D3. Figure set (3 charts, load_ref variant)

Test PNG Content
test_plot_gemm_stage_breakdown.py gemm_stage_breakdown.png per-stage engine wall-clock (DMA in / Fetch / GEMM / DMA out)
test_plot_gemm_mac_utilization.py gemm_mac_utilization_measured.png GEMM util % + useful eff %
test_plot_gemm_mac_utilization.py gemm_mac_utilization_theoretical_vs_measured.png theoretical vs simulator-measured util/eff

tests/gemm/_gemm_plot_helpers.py holds the shared renderers (series logic mirrors the GEMM _render_* functions in scripts/build_overview_slides.py, which still draws these natively in the PPTX). Not collected (no test_ prefix). Each test_plot_* skips if gemm_sweep.json is absent.

D4. Tile sizes are data-driven; under-tile shapes are flagged

Tile sizes are read from gemm_sweep.json (tile_sizes), which the sweep records from PeSchedulerComponent.TILE_M/K/N = 32/64/32 — the authoritative source. Shapes with M<TILE_M K<TILE_K N<TILE_N are flagged ("under-tile") on the charts. The 512³ shape is excluded from the figures (EXCLUDED_SHAPES).

D5. Theoretical model — inherited constants, NOT yet ADR-verified

The "theoretical" curves use an analytical ideal-pipeline model with constants copied verbatim from scripts/build_overview_slides.py:

HBM_GBS = 256.0   # GB/s        T_STAGE = 16.0 ns
D_STAGES = 3                    BPE = 2

These are not yet sourced against the ADRs.
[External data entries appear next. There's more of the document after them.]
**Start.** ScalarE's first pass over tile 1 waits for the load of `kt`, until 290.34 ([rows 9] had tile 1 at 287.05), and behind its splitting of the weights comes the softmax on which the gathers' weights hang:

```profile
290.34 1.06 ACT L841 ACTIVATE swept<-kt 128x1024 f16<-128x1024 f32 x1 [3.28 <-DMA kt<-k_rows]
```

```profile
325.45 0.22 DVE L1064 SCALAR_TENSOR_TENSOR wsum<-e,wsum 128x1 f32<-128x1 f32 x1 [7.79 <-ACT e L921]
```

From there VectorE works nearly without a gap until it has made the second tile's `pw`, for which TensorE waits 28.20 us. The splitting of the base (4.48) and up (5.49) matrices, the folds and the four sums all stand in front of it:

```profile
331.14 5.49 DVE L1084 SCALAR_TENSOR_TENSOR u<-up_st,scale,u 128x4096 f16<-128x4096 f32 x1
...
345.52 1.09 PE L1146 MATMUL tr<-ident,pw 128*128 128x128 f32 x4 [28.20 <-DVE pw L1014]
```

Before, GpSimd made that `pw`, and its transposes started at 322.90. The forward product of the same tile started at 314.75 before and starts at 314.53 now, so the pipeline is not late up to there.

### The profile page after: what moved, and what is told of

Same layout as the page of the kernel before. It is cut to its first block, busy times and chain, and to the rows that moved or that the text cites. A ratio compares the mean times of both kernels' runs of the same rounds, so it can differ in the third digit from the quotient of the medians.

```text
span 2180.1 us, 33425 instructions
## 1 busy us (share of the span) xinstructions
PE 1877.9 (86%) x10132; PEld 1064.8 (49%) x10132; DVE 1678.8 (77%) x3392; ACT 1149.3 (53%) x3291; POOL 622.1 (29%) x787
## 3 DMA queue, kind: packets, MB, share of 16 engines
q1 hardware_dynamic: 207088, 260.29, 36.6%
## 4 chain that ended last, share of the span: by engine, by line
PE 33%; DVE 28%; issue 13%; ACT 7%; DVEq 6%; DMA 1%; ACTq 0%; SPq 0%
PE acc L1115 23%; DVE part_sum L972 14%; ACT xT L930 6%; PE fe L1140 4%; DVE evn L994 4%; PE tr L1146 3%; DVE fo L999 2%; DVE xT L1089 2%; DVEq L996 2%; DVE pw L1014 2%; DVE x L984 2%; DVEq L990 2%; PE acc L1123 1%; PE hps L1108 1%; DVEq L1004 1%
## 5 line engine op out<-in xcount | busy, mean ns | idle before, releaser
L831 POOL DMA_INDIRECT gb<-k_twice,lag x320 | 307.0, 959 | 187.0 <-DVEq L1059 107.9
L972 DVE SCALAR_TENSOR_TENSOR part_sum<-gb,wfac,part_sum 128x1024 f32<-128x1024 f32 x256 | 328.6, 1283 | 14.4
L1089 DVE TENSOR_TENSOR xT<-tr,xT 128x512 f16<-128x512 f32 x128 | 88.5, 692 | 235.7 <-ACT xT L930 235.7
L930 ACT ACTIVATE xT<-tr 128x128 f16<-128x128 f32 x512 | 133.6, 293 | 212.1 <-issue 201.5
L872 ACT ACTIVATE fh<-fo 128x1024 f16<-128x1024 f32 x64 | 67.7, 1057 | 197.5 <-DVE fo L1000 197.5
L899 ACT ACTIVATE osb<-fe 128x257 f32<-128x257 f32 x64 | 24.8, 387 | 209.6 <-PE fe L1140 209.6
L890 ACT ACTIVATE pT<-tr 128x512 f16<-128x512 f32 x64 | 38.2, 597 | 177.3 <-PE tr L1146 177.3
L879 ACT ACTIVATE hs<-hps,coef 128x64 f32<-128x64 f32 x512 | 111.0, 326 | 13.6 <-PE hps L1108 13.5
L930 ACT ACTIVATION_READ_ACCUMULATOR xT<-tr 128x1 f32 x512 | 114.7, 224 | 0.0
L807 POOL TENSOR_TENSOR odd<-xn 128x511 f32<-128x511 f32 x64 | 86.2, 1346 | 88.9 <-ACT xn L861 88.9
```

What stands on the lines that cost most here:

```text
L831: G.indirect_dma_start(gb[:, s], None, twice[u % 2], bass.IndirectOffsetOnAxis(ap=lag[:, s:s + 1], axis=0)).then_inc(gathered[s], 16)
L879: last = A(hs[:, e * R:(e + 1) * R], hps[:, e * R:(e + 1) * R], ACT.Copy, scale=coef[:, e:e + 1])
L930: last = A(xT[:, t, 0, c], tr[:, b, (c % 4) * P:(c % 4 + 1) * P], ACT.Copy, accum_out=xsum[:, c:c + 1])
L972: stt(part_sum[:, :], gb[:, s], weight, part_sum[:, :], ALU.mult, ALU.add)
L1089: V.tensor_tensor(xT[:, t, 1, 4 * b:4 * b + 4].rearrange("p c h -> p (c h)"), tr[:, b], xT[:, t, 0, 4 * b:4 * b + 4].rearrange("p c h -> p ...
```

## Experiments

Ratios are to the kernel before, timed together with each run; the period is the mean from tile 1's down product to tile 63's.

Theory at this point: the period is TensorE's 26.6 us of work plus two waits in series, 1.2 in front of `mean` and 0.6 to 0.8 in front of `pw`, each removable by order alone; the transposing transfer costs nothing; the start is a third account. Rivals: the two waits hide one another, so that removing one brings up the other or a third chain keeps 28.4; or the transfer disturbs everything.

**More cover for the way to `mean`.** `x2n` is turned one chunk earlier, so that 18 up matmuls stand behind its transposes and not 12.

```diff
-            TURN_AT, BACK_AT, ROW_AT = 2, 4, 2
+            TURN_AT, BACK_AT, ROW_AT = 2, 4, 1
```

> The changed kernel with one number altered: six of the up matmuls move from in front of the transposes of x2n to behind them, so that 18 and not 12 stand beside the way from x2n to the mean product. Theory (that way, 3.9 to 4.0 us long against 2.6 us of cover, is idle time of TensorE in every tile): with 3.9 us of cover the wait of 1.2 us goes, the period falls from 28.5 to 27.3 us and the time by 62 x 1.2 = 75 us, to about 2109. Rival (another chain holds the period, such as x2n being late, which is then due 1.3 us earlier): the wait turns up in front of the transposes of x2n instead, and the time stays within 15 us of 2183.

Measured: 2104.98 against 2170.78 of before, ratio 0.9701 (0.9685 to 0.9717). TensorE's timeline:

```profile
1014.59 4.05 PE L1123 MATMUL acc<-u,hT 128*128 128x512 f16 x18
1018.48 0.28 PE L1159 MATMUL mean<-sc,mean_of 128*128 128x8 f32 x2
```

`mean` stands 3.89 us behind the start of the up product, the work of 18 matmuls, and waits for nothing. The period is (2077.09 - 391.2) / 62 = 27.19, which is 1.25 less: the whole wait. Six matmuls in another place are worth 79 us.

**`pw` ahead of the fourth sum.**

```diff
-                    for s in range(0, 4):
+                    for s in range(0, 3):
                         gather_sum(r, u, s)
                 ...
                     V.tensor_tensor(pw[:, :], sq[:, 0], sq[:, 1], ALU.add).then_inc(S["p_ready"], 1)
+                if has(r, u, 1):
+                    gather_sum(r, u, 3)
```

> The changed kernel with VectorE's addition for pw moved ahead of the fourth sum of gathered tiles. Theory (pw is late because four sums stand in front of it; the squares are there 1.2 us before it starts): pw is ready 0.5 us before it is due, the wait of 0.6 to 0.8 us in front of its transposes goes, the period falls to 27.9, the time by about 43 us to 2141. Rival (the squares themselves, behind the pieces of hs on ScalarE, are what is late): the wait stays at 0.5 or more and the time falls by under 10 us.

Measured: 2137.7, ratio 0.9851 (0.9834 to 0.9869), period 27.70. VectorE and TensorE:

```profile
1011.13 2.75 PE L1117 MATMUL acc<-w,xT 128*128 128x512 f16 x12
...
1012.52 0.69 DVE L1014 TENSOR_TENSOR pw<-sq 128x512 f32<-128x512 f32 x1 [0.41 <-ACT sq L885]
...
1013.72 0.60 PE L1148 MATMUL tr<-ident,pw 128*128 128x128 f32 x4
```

Notably ADR-0033's 256 is burst_bytes (256 B), a different quantity than this 256 GB/s, and ADR-0033 derives bandwidth as pc_bw_gbs = hbm_to_router_bw_gbs / num_pcs. T_STAGE/stage-count are not traced to ADR-0014 here. The model is therefore consistent with the existing deck script, not verified against the ADRs, and the constants are duplicated (deck + helper). Reconciling them (source from topology/ADR-0033/0014, de-duplicate) is deferred — see Open questions.

D6. Known naming caveat — _measured chart

gemm_mac_utilization_measured.png currently plots the theoretical ideal-pipeline numbers (its footnote says so), only the filename says "measured". This is a known misnomer pending a decision to either repoint its content to the simulator-measured series or retitle it.

Consequences

Positive

  • GEMM figures are test-generated and CI-guarded, like allreduce.
  • The heavy sweep stays opt-in, keeping the default test run fast.
  • Single source for the sweep logic (the script), reused by the slow test.

Negative / limitations

  • The theoretical-model constants (D5) are unverified and duplicated.
  • The _measured figure is a misnomer (D6).
  • build_overview_slides.py still renders the GEMM bars natively from gemm_sweep.json rather than embedding these PNGs — the deck rewiring to consume the test artifacts is not done.

Dependencies

  • ADR-0013: verification strategy.
  • ADR-0014 / ADR-0042: PE pipeline + tile-plan generators — the GEMM implementation the sweep measures; D4's stage record counts come from ADR-0042 D2/D3.
  • ADR-0033: latency model — the source the D5 constants should (but do not yet) trace to.
  • ADR-0043: the sibling allreduce evaluation harness.

Open questions

  • Reconcile D5 constants against topology.yaml / ADR-0033 / ADR-0014 and de-duplicate (one source for the model parameters)?
  • Resolve the D6 _measured naming (repoint content vs. retitle)?
  • Rewire build_overview_slides.py to embed the gemm_plots/ PNGs instead of native bar-drawing?